Il medico di turno, però, formula una diagnosi «di bronchite acuta da trattare con terapia antibiotica», si legge nel capo d'imputazione. Una diagnosi che la procura definisce «errata» e che avrebbe provocato il decesso del degente. Per gli inquirenti, il camice bianco avrebbe «escluso l'esistenza di un evento ischemico acuto a carico del cuore e omesso di fare eseguire al paziente un controllo specialistico cardiologico e un esame ecocardiografico». La condotta del sanitario sarebbe stata in contrasto «sia con i dati anamnestici» riportati nella cartella clinica (soggetto portatore di cinque bypass cardiaci), sia «con la sintomatologia riferita» (tosse, febbre, dolore toracico in cardiopatico), sia con i risultati dell'elettrocardiogramma effettuato poco prima.
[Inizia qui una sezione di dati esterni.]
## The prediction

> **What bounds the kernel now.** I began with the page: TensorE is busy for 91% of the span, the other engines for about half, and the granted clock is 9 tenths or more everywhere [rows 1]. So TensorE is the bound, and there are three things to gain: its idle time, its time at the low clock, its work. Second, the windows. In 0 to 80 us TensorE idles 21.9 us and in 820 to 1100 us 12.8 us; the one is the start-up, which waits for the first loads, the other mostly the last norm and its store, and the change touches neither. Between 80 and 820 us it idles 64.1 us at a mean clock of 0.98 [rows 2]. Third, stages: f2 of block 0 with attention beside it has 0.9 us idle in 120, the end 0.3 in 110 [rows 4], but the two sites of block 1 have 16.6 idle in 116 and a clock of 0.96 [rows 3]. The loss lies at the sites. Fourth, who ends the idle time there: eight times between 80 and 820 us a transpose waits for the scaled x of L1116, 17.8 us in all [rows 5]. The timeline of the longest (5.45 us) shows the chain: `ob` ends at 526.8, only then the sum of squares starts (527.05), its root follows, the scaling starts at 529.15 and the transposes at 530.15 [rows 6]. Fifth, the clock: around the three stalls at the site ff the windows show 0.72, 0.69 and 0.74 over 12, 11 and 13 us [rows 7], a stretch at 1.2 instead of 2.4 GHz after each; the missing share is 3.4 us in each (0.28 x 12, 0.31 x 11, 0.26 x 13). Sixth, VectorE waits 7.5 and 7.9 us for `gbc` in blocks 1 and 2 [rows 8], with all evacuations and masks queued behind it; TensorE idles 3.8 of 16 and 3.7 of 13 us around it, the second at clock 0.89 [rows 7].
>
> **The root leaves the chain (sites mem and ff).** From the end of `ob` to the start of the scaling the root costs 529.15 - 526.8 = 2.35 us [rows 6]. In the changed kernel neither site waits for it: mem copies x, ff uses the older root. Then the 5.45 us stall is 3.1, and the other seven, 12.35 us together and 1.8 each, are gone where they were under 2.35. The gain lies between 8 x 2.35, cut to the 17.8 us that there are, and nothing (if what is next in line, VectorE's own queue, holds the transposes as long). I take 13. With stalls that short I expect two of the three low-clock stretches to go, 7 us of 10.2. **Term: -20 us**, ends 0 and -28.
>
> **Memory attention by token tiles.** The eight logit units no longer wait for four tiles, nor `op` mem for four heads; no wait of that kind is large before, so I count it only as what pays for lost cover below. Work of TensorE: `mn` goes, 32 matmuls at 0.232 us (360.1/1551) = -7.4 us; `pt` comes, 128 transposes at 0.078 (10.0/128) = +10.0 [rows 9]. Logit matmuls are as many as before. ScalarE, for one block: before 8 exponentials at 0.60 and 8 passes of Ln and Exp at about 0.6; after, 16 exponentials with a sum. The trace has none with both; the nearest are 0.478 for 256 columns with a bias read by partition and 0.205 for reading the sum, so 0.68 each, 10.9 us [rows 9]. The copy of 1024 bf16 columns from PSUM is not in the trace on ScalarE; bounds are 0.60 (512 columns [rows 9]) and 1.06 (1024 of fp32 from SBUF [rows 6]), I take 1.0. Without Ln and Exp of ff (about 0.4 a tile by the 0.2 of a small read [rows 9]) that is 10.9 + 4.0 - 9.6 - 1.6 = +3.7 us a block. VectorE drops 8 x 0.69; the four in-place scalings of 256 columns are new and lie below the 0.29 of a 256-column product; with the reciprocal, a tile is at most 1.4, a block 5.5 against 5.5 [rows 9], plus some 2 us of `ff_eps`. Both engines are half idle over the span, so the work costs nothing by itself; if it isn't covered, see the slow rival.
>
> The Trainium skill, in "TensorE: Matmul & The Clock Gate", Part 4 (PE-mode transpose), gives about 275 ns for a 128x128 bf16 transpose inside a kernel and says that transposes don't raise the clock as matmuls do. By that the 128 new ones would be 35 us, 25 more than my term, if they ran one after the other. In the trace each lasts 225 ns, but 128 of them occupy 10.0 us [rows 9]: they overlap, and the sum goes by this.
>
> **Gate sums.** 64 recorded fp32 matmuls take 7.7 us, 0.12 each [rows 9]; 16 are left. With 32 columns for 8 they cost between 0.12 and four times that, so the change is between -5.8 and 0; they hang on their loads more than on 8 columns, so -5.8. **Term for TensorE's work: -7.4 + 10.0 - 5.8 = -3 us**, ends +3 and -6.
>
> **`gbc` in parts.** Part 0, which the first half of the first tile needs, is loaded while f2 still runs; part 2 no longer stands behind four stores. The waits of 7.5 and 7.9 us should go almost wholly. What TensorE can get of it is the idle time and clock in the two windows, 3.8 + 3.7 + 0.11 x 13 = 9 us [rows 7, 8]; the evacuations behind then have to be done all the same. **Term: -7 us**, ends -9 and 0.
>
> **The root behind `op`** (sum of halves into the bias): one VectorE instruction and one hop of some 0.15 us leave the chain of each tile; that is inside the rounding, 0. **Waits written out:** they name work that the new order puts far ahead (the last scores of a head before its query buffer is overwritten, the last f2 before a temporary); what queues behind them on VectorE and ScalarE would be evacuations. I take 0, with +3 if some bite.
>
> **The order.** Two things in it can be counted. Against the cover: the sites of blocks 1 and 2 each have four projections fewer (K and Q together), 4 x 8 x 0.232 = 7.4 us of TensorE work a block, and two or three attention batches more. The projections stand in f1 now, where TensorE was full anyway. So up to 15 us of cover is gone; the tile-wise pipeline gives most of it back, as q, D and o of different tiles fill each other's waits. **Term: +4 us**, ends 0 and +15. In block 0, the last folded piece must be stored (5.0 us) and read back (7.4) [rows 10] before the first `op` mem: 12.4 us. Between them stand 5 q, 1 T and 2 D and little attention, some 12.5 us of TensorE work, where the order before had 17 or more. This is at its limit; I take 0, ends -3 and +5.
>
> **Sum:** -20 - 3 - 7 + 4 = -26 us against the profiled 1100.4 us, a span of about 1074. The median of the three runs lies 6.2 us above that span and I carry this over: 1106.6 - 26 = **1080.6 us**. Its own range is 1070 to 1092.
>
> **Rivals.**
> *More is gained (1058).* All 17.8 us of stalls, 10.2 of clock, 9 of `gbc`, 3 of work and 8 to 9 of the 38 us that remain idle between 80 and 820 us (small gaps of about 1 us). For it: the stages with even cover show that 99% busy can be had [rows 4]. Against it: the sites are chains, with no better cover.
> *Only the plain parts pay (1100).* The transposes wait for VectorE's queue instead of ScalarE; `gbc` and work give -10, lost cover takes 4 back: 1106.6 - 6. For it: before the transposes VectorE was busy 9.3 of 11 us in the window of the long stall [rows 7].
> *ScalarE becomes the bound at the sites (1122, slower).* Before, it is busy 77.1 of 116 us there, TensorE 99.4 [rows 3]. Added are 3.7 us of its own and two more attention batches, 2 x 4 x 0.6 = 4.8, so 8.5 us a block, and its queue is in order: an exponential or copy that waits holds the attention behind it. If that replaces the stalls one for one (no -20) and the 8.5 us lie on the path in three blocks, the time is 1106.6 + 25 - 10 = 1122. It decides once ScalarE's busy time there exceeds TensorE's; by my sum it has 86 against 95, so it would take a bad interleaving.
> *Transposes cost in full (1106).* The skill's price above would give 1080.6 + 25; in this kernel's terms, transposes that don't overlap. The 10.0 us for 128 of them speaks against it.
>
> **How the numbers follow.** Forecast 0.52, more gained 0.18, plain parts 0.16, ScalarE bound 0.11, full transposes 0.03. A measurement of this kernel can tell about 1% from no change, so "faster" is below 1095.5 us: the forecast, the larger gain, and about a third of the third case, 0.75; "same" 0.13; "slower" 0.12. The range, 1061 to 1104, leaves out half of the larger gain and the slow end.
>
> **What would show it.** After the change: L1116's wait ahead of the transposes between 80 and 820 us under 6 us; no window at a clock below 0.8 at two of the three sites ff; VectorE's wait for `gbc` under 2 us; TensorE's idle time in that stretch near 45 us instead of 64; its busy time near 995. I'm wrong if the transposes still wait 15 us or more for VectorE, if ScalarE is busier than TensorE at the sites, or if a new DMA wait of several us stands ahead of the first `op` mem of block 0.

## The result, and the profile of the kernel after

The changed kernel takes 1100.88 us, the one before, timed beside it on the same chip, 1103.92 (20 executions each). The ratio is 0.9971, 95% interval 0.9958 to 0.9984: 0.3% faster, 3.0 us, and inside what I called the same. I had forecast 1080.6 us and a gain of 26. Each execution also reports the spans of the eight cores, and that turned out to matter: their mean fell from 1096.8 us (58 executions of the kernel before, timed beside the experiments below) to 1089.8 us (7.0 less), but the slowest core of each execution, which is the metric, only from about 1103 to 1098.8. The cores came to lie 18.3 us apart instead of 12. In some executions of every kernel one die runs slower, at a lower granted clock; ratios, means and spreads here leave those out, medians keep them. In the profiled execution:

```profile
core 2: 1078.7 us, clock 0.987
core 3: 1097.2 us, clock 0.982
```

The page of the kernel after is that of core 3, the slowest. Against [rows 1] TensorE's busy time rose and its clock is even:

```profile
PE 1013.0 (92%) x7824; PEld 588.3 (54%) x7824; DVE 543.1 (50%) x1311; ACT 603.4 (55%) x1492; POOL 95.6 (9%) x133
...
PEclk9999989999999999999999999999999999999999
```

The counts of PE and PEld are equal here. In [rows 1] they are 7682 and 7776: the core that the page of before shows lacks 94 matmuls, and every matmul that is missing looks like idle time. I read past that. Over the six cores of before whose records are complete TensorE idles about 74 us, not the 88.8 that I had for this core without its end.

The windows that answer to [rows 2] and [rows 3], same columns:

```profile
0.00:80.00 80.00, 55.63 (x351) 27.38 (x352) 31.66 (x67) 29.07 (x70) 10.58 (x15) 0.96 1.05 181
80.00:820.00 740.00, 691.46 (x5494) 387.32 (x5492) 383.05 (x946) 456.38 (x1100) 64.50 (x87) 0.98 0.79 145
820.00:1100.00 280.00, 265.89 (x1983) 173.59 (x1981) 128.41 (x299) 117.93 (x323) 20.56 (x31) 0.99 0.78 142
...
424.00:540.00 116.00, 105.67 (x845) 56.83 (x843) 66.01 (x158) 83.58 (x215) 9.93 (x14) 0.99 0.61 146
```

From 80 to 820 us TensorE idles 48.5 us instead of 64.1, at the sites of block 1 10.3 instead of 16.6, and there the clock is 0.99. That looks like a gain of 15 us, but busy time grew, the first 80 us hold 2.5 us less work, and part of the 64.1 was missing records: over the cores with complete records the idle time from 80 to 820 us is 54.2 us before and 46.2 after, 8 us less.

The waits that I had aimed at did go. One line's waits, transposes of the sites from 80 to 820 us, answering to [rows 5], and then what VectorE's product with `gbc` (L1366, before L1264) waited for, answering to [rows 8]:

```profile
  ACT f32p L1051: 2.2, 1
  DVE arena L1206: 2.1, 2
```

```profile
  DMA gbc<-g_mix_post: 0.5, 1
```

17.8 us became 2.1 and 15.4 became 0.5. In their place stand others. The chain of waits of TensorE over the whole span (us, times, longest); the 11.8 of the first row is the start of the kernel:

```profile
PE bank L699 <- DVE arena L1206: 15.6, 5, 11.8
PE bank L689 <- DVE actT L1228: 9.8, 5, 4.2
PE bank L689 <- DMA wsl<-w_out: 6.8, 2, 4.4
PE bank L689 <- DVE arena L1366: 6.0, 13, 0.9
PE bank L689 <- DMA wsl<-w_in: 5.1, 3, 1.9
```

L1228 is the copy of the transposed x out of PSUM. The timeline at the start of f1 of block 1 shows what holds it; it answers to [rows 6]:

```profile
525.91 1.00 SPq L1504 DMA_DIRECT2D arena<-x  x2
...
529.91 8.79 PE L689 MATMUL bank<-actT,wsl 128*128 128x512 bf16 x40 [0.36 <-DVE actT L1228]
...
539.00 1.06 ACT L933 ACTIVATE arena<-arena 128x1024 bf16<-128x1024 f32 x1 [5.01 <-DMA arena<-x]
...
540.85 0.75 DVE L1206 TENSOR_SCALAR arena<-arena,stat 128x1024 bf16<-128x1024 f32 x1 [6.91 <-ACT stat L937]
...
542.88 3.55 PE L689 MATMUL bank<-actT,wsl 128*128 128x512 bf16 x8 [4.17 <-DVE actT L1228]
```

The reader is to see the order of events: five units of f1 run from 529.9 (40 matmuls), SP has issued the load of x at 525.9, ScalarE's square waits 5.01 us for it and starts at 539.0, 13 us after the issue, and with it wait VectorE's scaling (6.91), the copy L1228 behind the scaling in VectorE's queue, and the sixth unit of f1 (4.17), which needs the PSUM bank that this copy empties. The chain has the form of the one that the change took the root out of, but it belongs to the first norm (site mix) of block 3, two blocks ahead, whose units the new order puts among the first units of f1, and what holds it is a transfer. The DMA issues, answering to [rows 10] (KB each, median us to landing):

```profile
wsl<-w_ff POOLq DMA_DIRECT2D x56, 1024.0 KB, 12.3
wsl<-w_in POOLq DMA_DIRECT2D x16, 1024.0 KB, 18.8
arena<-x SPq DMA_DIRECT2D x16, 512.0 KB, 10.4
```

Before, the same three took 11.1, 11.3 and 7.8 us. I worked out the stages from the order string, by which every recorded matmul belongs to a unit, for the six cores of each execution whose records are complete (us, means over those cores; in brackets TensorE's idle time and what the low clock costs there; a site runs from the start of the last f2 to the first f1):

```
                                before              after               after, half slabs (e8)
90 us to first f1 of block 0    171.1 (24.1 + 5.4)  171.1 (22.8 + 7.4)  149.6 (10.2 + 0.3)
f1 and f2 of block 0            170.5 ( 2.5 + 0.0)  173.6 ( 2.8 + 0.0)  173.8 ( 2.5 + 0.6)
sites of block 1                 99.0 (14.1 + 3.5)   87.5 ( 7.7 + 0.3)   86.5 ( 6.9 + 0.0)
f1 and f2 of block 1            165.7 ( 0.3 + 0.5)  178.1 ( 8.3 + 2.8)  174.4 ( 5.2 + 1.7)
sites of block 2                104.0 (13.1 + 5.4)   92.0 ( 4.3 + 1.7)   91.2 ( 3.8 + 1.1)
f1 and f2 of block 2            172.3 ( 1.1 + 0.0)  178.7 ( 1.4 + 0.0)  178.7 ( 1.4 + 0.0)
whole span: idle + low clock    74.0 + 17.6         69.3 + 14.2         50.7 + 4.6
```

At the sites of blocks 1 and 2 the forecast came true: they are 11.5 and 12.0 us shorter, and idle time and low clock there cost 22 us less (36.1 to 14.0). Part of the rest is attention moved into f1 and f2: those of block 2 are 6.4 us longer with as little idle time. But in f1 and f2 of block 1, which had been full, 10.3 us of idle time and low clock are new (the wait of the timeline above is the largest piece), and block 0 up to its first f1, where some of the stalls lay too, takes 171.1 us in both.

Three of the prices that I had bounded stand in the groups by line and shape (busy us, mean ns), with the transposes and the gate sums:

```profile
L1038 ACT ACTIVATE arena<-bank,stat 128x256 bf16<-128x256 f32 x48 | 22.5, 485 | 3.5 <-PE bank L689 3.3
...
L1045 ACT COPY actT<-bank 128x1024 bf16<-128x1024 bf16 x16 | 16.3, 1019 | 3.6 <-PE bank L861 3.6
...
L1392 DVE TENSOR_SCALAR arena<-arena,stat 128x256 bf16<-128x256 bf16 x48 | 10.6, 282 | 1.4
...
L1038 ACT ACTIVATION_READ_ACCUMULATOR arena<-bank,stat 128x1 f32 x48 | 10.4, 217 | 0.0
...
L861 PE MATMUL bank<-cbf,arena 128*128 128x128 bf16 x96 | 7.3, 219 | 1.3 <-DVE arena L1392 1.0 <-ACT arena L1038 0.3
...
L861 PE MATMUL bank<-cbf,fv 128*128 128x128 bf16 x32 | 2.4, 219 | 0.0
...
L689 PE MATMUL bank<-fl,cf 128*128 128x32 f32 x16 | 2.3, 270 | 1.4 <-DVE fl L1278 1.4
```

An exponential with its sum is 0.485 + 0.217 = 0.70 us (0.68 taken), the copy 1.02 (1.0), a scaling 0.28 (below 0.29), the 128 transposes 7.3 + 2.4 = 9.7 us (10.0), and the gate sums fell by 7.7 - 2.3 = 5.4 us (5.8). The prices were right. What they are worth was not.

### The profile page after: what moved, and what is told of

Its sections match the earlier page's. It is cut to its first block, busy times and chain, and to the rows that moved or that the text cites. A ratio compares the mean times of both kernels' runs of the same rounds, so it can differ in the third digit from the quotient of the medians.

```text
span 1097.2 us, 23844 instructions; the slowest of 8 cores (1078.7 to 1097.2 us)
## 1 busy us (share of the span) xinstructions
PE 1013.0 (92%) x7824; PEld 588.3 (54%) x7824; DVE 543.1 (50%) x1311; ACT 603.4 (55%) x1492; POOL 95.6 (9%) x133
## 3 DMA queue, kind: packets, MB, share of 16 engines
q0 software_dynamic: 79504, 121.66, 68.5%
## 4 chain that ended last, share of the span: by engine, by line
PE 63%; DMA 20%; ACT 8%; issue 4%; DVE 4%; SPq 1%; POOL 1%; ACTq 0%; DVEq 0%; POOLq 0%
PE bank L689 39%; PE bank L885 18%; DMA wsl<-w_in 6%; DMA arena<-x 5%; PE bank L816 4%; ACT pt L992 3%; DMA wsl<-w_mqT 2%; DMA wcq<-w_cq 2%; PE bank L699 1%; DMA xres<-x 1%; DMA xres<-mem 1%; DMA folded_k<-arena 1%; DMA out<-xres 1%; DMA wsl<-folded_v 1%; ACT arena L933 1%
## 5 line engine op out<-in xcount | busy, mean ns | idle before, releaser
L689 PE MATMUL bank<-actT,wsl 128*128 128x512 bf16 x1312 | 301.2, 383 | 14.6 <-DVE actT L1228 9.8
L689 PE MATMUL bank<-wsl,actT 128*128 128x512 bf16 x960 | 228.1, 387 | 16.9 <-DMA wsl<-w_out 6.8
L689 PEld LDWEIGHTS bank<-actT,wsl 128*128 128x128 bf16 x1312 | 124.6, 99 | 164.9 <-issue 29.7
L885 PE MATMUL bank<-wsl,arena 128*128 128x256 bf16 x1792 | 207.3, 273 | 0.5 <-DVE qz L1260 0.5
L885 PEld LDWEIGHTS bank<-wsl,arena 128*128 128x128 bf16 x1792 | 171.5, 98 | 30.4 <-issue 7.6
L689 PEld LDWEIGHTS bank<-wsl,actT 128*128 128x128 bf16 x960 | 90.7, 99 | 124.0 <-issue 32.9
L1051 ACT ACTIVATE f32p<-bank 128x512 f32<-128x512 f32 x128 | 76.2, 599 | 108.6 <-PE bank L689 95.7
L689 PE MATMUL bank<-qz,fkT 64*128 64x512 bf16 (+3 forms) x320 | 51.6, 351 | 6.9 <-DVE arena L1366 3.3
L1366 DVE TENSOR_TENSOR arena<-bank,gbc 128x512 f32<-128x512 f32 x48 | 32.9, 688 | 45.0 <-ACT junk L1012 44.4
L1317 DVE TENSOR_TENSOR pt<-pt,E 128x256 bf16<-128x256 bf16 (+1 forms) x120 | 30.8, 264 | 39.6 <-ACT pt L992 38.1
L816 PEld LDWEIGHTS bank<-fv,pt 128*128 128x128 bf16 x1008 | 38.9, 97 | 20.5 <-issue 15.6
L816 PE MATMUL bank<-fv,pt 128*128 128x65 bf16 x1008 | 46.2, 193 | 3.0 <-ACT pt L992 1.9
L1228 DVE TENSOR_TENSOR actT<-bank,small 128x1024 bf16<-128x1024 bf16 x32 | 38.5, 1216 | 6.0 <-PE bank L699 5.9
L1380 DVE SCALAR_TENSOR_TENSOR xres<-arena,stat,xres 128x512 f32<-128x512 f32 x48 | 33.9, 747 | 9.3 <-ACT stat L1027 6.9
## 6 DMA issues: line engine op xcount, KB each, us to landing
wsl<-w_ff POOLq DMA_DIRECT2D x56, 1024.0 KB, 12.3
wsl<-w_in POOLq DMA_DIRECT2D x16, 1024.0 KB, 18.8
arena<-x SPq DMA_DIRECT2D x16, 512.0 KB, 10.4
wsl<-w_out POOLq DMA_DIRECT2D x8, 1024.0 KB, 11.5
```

Il medico avrebbe infatti riferito a Giovanni la «diagnosi errata» di bronchite acuta da trattare con una semplice terapia antibiotica: «Somministrazione di Ciproxin 500». In questo modo, per l'accusa, avrebbe indotto il malato a «sottovalutare il rischio, rifiutare l'attesa per la ripetizione degli enzimi cardiaci e ad allontanarsi volontariamente dal pronto soccorso», si legge negli atti del pm. Gli inquirenti sostengono che il dottore, «per imprudenza, negligenza e imperizia e con plurime condotte omissive», avrebbe provocato la morte del paziente.

L'UDIENZA
Ora, dopo la richiesta di rinvio a giudizio formulata dalla procura, la decisione passa nelle mani del gup. Il giudice si esprimerà nel corso dell'udienza preliminare fissata il 17 novembre.
Esprime soddisfazione per la scelta dei magistrati l'avvocato Eugenio Pini, che assiste i familiari della vittima. «Il cadavere della vittima stava per essere cremato, ancora prima degli accertamenti autoptici. C'era il rischio di vanificare le indagini. Ho avanzato una richiesta di sospensione momentanea della cremazione e di effettuazione dell'autopsia - ha dichiarato il penalista - Ho apprezzato la rapidità della Procura nel determinarsi e nell'eseguire tutti gli accertamenti richiesti».